- Active: 1944–1955
- Country: Soviet Union
- Branch: Red Army; Soviet airborne;
- Type: airborne, infantry
- Size: Corps
- Engagements: World War II Vienna Offensive; Prague Offensive;
- Battle honours: Vienna

Commanders
- Notable commanders: Alexander Kapitokhin; Alexander Utvenko;

= 38th Guards Airborne Corps =

The 38th Guards Airborne Corps was an airborne corps of the Soviet airborne. It was activated during World War II in August 1944 and became a rifle corps in December of that year. The corps fought in the Vienna Offensive and the Prague Offensive during the spring of 1945. After the end of the war, it was converted back into an airborne corps.
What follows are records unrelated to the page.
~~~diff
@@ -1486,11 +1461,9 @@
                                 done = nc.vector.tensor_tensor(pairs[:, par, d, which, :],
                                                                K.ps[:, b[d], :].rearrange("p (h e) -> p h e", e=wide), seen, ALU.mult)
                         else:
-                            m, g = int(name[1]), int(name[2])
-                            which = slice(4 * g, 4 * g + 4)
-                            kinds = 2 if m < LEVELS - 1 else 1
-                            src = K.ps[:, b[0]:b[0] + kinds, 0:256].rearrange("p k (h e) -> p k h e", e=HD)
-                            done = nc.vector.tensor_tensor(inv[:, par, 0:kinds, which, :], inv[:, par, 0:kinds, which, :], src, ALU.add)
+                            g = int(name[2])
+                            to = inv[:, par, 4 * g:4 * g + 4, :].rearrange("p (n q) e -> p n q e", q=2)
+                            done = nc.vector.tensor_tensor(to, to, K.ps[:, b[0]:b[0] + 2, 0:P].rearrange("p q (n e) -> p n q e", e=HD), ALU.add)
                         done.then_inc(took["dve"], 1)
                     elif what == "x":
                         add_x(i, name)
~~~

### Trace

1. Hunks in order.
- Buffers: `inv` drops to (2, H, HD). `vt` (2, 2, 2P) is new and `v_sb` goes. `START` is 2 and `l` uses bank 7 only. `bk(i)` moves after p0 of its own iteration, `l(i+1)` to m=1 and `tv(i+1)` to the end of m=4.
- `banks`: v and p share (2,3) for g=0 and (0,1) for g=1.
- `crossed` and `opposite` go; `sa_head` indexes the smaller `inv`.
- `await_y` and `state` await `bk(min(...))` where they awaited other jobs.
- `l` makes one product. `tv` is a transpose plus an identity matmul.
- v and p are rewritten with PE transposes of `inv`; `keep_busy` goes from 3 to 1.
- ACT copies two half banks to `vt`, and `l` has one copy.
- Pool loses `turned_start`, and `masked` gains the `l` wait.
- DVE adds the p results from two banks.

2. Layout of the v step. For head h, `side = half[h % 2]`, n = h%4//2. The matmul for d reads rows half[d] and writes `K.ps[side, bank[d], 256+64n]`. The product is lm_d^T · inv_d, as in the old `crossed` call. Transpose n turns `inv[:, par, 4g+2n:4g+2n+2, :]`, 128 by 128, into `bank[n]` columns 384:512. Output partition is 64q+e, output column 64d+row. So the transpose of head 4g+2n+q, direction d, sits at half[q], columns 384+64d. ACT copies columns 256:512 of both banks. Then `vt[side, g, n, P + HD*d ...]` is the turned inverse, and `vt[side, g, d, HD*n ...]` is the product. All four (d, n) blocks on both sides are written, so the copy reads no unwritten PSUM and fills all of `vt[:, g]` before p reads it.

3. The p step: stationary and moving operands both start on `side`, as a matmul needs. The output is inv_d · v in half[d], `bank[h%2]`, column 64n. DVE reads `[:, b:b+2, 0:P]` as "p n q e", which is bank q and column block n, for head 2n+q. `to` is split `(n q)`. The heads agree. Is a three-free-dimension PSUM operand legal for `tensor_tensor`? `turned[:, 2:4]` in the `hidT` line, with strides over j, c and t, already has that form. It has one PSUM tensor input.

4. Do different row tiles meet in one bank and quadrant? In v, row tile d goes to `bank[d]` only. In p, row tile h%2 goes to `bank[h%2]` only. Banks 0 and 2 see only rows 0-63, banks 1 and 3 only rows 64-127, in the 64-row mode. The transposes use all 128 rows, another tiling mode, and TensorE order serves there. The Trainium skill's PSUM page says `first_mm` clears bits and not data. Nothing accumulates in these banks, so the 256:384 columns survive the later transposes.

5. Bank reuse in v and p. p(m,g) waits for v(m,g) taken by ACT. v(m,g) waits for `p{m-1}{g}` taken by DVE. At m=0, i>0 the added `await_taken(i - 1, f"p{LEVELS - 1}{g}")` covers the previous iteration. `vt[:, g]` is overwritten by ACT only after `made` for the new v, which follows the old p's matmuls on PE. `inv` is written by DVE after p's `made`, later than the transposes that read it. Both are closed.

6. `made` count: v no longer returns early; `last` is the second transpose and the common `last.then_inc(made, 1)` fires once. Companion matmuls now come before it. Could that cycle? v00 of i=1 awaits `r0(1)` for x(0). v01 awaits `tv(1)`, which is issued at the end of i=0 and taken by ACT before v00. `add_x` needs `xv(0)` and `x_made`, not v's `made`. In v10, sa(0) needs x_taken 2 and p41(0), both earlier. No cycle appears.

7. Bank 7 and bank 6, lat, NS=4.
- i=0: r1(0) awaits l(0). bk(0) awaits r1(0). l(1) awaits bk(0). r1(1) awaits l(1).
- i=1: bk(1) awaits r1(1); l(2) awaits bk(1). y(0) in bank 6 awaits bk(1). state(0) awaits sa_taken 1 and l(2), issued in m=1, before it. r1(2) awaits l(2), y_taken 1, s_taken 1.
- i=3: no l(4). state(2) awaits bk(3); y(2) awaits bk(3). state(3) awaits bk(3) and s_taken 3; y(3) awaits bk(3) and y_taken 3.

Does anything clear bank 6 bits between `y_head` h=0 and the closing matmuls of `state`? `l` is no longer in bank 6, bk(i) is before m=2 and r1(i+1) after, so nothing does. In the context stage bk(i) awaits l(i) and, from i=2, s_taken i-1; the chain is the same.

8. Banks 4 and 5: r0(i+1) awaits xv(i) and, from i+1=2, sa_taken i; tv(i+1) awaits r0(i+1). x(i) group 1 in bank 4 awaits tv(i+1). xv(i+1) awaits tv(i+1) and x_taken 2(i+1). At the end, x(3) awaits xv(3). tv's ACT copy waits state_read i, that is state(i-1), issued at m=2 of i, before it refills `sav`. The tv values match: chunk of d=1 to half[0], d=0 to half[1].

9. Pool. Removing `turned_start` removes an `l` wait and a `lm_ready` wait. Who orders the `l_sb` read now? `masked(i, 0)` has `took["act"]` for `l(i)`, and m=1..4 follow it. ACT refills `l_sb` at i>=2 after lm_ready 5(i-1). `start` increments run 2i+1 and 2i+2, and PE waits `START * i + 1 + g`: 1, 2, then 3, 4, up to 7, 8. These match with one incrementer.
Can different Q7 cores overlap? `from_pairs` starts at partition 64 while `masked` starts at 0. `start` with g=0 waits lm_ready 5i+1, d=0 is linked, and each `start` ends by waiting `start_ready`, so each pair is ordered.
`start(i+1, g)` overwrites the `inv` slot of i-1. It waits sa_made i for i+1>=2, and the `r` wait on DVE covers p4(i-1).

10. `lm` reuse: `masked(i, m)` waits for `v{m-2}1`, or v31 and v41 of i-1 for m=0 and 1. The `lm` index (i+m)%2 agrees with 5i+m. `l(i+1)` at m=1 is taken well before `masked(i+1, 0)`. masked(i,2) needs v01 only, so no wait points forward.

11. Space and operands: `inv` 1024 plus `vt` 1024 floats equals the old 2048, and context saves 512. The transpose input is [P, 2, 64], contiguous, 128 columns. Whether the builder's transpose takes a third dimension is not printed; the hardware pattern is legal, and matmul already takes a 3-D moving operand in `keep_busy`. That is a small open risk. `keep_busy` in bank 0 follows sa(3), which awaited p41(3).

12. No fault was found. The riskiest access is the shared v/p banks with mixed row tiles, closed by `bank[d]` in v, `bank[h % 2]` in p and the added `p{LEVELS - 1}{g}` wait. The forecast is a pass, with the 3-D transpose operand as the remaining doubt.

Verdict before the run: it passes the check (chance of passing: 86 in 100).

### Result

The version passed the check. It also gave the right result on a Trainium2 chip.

The corps served at Tula until its 1955 disbandment when the Soviet airborne was reorganized.

== History ==

=== World War II ===
The 38th Guards Airborne Corps was formed around 9 August 1944 under the command of Alexander Kapitokhin, part of the Separate Airborne Army. The corps included the 11th, 12th, and 16th Guards Airborne Divisions. On 8 December, the corps became a rifle corps and its divisions were soon converted into infantry divisions. At the same time, the Separate Airborne Army became the 9th Guards Army.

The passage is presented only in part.